Making cross-sectorial work and HIA mandatory is a powerful stimulus for decision-makers and public health professionals to break traditional barriers between them and other sectors.1 An example is the project Global burden of disease, which proposes a model of comparative risk assessment that should be expanded and linked to policies in order to estimate the burden of disease that could be avoided with the adoption of healthy policies.18 HIA could be applied similarly by Public Health professionals in order to evaluate the health consequences of the omission or non-activation of certain policies.
The final considerations of this type of HIA could be transformed into indicators of burden of disease avoidable through the policy, presenting a large variety of outcomes such as mortality, hospitalizations, cases of disease that could be affected by a particular policy implemented.
In conclusion, societies have to face a new challenge with the help of professionals in the field of Public Health. The demographic changes and the economic crisis urgently require the implementation of measures that are effective in increasing populations’ health and in avoiding an increase of public expenditure. The most concrete possibility of reaching this goal can be to act in the context of the determinants of health. This action is made possible through the effective application of the strategy HiAP into policies introduced by the EU and through the evaluation of methods aimed at complementing and improving the already existing policies.
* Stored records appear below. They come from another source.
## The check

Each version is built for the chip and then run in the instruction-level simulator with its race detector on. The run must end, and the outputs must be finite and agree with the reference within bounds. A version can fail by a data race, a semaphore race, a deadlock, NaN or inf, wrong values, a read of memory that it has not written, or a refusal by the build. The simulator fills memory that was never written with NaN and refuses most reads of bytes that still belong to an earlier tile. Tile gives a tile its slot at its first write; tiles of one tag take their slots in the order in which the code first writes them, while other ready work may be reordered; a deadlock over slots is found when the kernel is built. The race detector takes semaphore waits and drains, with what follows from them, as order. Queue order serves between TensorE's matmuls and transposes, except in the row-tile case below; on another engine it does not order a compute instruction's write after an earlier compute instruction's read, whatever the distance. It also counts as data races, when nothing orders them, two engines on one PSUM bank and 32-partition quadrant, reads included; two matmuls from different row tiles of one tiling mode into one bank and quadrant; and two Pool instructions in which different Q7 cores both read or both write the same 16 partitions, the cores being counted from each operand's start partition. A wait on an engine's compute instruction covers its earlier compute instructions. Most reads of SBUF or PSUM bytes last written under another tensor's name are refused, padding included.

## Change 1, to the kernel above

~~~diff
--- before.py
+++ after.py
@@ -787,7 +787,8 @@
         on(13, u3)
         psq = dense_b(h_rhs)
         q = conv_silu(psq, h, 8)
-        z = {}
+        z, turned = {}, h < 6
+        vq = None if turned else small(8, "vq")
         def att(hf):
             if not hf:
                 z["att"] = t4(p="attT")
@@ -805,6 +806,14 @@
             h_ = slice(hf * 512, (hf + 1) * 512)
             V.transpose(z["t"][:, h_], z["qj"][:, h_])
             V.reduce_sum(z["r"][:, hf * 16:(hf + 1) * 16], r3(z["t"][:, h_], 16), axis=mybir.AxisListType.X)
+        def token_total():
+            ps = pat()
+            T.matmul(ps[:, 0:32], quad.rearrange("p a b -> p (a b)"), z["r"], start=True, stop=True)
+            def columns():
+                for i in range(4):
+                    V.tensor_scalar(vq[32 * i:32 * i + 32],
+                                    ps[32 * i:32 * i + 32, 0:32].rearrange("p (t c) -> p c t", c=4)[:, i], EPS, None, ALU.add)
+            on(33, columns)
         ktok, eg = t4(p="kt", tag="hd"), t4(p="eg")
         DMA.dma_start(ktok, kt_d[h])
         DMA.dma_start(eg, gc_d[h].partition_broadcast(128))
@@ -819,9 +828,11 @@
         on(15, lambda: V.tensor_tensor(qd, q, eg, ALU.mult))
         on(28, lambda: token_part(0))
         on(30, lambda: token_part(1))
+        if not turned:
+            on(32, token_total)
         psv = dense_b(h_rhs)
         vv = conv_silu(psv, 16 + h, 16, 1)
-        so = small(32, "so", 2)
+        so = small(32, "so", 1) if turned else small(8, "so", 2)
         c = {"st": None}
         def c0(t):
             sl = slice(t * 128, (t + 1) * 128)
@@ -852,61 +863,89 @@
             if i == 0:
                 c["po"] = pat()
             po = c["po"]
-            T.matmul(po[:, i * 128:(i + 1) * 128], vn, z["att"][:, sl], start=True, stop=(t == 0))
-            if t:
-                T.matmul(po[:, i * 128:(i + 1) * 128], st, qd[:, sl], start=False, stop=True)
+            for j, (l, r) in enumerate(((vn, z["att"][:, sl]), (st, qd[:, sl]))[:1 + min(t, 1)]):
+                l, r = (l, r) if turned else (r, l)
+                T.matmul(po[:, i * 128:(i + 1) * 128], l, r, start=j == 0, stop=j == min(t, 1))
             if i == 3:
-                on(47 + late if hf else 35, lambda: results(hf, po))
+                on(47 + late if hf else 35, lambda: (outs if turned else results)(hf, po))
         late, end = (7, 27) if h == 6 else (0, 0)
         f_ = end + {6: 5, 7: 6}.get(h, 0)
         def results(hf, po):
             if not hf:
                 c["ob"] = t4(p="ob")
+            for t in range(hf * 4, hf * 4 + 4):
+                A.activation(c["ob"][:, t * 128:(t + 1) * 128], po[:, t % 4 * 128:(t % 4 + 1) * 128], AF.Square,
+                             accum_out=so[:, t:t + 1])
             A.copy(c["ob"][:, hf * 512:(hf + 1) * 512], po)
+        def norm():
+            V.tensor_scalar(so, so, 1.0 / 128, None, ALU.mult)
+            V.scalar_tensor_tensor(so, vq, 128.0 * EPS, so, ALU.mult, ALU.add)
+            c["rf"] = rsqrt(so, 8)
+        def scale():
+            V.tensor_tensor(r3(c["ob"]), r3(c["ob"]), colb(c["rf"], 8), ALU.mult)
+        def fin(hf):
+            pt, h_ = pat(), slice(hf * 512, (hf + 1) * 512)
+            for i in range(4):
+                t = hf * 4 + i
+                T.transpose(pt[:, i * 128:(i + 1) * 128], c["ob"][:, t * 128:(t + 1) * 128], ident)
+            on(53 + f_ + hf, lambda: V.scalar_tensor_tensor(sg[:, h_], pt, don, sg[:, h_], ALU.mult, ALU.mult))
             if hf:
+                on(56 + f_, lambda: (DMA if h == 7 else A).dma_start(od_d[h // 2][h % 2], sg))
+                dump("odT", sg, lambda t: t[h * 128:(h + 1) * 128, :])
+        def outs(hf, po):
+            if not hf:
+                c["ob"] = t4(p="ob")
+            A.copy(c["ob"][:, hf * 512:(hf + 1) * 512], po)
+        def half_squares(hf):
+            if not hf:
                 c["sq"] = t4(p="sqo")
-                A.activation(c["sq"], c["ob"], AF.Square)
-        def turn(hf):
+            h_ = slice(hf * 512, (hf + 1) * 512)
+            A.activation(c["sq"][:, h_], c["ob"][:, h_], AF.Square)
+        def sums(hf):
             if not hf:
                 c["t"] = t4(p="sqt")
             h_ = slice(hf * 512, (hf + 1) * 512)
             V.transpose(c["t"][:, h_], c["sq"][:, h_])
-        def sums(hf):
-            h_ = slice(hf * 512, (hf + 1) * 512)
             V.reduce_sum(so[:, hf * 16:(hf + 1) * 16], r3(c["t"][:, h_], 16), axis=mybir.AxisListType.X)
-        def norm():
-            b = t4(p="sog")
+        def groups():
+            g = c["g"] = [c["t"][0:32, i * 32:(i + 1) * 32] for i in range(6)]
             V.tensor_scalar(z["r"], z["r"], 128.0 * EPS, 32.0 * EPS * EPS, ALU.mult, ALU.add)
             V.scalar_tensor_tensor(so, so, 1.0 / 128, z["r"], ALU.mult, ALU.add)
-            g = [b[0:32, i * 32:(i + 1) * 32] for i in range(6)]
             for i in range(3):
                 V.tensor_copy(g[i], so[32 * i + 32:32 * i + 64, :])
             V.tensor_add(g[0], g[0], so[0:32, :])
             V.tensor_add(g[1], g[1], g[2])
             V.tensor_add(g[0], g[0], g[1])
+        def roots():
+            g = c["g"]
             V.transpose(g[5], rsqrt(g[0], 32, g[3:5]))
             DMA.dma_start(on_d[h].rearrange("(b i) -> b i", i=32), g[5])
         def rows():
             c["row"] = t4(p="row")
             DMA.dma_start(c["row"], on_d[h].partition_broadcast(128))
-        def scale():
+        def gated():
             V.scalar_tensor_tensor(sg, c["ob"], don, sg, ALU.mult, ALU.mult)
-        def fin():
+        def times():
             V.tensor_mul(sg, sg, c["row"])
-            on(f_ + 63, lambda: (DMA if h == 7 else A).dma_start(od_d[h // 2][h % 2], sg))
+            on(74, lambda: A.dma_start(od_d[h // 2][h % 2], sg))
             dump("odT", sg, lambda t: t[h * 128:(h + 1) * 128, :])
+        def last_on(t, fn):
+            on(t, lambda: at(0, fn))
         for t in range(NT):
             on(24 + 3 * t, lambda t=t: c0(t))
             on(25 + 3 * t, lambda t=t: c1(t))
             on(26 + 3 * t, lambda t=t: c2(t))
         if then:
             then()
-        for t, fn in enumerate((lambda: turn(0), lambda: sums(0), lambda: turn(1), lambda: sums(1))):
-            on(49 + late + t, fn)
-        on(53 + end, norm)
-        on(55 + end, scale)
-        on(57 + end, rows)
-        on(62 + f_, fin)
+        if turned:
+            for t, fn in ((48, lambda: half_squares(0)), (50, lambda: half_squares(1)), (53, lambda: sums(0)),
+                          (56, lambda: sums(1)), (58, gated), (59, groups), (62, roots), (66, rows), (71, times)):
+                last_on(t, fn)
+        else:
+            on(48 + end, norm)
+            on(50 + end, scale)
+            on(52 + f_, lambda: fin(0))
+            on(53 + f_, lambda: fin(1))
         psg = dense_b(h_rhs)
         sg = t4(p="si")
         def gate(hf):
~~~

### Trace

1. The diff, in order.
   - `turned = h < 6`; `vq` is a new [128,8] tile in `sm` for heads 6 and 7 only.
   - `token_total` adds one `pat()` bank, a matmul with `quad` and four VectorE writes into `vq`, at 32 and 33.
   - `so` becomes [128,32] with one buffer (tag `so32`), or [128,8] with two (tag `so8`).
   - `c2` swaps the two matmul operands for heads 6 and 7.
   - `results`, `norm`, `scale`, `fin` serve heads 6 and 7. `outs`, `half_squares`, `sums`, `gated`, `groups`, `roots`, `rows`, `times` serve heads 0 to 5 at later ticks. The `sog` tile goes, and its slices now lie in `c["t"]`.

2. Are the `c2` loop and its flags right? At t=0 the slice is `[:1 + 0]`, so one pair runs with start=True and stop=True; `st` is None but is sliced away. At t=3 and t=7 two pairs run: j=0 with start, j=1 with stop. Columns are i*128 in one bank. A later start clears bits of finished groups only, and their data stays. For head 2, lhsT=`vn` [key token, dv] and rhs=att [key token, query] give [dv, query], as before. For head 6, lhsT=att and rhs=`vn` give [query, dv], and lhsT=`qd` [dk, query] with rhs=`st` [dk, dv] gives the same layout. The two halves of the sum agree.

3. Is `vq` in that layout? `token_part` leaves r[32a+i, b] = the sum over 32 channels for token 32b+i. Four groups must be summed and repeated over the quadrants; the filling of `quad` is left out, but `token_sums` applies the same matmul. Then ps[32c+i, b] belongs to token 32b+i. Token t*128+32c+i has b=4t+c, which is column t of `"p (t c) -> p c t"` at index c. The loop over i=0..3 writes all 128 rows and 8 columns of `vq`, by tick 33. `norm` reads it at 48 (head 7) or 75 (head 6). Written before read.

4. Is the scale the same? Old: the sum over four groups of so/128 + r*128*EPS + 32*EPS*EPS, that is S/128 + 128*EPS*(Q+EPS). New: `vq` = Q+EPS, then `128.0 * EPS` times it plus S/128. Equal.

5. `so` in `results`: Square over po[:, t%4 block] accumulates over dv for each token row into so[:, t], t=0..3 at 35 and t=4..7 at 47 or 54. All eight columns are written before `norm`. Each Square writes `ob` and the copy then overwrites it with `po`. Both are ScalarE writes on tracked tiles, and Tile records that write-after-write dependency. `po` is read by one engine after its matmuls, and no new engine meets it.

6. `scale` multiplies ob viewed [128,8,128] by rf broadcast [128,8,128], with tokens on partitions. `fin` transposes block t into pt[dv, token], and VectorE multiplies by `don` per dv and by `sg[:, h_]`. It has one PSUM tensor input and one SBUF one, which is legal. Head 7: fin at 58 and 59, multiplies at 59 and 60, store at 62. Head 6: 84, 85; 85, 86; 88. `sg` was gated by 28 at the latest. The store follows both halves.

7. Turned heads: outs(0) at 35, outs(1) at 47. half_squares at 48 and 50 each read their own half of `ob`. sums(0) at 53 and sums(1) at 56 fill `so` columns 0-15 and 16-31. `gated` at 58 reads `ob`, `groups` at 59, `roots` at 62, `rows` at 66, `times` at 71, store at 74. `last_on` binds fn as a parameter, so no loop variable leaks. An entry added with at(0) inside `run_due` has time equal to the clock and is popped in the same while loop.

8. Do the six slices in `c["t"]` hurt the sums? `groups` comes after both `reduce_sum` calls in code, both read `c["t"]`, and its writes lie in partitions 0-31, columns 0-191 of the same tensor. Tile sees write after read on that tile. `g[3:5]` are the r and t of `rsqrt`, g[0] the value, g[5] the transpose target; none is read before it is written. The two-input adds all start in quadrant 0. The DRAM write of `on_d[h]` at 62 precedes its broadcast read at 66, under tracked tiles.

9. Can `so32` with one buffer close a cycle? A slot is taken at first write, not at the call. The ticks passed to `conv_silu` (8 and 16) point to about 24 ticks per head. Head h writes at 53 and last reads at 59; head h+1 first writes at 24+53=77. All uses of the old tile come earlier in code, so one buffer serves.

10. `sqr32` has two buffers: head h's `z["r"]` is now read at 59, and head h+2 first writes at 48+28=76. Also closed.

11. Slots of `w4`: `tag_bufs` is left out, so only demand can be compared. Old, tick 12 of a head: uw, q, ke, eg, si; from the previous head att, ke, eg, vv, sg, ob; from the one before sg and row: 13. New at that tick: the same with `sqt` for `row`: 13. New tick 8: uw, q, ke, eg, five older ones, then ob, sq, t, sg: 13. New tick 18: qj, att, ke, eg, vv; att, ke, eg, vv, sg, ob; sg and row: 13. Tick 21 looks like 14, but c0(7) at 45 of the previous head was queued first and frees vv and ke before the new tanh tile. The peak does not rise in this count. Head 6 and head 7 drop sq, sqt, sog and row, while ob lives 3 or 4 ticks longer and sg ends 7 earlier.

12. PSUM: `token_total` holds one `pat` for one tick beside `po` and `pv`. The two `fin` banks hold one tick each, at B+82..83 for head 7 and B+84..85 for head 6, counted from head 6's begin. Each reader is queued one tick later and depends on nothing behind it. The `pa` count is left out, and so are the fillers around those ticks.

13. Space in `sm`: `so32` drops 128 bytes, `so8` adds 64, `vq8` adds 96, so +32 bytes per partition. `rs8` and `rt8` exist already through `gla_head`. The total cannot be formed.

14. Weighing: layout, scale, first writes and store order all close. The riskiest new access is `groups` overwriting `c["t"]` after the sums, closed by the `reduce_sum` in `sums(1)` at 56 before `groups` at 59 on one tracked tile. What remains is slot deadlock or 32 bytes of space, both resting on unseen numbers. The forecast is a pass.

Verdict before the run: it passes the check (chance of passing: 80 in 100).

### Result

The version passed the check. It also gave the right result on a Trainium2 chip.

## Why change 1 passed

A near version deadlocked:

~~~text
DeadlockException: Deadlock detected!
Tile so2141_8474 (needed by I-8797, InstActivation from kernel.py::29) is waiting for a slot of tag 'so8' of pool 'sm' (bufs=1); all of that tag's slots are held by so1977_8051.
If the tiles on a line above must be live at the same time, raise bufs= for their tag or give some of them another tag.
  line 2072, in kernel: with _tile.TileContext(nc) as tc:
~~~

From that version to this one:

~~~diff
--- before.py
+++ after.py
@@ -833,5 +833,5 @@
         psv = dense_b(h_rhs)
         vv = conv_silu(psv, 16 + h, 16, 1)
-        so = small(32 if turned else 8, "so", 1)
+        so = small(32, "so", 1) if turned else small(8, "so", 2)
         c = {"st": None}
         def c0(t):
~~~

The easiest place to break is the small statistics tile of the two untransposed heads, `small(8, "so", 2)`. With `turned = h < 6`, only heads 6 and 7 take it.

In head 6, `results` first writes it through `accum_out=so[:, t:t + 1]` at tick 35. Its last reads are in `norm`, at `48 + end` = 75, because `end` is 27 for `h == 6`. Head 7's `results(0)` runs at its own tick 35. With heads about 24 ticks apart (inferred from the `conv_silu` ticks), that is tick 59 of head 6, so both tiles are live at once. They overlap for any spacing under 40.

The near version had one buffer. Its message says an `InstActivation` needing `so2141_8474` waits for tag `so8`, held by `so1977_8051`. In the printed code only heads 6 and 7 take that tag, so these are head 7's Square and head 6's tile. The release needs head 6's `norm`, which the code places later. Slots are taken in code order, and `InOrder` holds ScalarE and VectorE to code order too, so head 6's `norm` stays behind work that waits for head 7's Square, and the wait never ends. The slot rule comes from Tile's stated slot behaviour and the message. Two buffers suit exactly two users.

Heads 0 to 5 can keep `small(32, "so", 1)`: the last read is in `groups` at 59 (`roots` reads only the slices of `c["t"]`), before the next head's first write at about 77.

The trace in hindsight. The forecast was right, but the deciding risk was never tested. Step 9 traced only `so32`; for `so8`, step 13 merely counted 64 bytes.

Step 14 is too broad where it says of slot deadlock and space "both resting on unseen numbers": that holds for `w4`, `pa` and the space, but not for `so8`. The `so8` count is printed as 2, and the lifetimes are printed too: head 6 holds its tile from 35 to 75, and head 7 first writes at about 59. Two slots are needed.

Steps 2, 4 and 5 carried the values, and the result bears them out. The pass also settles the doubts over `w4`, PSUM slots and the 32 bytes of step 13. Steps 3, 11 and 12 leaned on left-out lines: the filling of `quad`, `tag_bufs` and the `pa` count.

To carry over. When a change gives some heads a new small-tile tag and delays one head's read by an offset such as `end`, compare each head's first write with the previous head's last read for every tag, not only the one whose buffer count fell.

Moreover, the size of health gaps (defined as differences in premature mortality, morbidity and disability prevalence between and within Member States) within the EU is still huge and it is inconsistent with EU core values such as solidarity, equity and universality. As suggested by the Council of European Union on Brussels (November, the 17th 2011), Health in all policies approach with an equity focus should be used in specific policy areas and coordinated activities that have the greatest health impact contributing to reducing the persisting health gaps. The needs to promote the effective implementation of HiAP approach, to encourage and coordinate all relevant sectors in playing their part in reducing health gaps within the EU, to strengthen cooperation and make better use of existing networks and public health and related institutions in order to monitor the impact of the health determinants clearly emerge.
Further studies are strongly required, in order to build a base of robust scientific evidence demonstrating the effectiveness of existing policies to obtain a starting point, the most widely shared by EU Member States, for the creation of a structured model of policy-making designed to render existing laws more healthy.